The problem: Tell how many lines in the data below contain "cent", using one number as the whole reply.

■ ■ ■

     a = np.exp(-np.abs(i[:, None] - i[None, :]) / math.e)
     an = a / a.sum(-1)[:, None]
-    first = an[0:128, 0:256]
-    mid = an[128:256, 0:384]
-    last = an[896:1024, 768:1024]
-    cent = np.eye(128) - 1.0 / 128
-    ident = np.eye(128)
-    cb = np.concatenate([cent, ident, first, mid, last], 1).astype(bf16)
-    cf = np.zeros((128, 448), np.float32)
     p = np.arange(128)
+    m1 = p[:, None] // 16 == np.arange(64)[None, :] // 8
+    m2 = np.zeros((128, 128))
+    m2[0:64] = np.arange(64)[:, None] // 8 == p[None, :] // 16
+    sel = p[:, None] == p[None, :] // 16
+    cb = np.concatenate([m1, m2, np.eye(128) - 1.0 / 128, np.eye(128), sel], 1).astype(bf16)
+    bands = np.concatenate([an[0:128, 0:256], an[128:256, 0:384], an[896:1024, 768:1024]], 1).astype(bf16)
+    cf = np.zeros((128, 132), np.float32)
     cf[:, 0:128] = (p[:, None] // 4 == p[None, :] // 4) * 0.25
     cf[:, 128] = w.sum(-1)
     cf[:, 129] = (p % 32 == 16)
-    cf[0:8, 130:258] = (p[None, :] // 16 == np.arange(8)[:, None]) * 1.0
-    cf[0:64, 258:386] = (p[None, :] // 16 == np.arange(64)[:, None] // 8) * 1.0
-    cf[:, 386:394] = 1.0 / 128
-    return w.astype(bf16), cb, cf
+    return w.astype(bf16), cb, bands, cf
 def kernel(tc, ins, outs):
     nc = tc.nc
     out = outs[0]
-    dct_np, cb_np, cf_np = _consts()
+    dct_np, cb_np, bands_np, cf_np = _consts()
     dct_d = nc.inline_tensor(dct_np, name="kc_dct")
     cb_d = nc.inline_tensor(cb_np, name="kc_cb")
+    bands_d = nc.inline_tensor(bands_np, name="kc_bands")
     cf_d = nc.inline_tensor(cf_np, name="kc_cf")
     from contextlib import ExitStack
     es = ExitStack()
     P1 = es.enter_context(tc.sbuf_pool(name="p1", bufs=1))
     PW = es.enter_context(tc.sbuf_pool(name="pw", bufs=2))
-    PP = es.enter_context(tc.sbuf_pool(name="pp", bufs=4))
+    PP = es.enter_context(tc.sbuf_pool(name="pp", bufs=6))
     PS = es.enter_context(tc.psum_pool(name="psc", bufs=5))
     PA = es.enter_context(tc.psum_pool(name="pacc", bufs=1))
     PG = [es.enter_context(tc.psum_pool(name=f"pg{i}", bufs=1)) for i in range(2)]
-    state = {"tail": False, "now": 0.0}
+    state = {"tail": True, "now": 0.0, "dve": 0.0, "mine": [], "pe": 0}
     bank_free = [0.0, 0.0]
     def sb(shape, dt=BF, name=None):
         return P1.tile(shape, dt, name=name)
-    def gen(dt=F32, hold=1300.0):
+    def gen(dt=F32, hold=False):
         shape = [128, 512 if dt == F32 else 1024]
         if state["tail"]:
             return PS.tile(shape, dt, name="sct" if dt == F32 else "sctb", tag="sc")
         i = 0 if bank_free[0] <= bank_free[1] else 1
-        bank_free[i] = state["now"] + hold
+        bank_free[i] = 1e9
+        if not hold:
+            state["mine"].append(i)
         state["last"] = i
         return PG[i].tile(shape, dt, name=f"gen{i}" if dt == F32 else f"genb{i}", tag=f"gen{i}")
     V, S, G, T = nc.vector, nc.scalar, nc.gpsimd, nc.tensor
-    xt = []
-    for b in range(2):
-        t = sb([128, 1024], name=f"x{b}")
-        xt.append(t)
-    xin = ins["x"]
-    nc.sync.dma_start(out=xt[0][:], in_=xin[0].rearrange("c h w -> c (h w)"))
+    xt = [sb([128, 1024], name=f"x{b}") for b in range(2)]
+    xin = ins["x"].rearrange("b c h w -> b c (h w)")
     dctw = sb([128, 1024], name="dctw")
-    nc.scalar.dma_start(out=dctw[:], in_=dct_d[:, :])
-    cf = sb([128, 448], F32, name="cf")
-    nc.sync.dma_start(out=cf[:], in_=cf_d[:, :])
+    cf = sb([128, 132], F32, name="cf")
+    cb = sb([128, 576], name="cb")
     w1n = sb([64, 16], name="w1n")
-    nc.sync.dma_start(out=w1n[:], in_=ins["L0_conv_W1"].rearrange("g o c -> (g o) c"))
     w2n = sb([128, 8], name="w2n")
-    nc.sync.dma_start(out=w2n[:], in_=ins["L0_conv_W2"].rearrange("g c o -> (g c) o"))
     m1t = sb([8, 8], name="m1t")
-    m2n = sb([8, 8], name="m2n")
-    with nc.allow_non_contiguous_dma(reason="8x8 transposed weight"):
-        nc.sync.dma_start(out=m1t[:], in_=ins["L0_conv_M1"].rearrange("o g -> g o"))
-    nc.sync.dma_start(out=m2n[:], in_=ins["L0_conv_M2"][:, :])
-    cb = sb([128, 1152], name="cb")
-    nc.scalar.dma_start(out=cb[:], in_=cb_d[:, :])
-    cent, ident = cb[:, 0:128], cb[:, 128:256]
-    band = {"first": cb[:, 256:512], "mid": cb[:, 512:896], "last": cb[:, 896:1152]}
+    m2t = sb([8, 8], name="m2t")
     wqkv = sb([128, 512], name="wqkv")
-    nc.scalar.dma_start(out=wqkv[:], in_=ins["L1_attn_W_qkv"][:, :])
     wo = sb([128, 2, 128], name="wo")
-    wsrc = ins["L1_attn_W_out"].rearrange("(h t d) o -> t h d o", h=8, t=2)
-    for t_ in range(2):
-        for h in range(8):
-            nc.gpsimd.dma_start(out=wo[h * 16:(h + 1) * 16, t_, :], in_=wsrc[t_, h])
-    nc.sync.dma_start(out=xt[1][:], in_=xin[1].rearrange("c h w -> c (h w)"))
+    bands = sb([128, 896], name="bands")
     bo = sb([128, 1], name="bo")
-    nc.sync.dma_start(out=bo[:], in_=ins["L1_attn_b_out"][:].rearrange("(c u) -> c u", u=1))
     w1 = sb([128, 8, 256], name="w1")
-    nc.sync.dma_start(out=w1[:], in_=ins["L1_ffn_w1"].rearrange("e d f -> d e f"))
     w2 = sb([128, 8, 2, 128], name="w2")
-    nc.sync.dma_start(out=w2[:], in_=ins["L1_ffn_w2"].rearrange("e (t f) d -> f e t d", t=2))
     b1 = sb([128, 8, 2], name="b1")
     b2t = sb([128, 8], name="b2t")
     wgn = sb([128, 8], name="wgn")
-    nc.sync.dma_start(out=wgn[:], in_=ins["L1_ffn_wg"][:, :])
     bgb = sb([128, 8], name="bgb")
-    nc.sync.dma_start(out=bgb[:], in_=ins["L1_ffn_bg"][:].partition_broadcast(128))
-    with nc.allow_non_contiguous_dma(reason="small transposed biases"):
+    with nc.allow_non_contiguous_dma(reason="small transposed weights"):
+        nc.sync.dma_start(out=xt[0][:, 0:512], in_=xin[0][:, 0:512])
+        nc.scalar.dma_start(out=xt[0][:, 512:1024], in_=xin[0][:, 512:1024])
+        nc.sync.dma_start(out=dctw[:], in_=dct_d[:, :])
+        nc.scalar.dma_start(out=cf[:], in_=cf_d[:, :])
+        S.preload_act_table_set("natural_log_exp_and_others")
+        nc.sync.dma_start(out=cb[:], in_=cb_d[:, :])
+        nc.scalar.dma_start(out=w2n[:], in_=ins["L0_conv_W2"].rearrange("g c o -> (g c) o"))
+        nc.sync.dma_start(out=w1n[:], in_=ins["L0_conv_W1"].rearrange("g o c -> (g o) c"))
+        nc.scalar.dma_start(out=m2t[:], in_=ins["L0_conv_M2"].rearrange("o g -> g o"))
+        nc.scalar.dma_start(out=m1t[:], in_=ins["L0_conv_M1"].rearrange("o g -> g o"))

■ ■ ■

Exercise solution: 3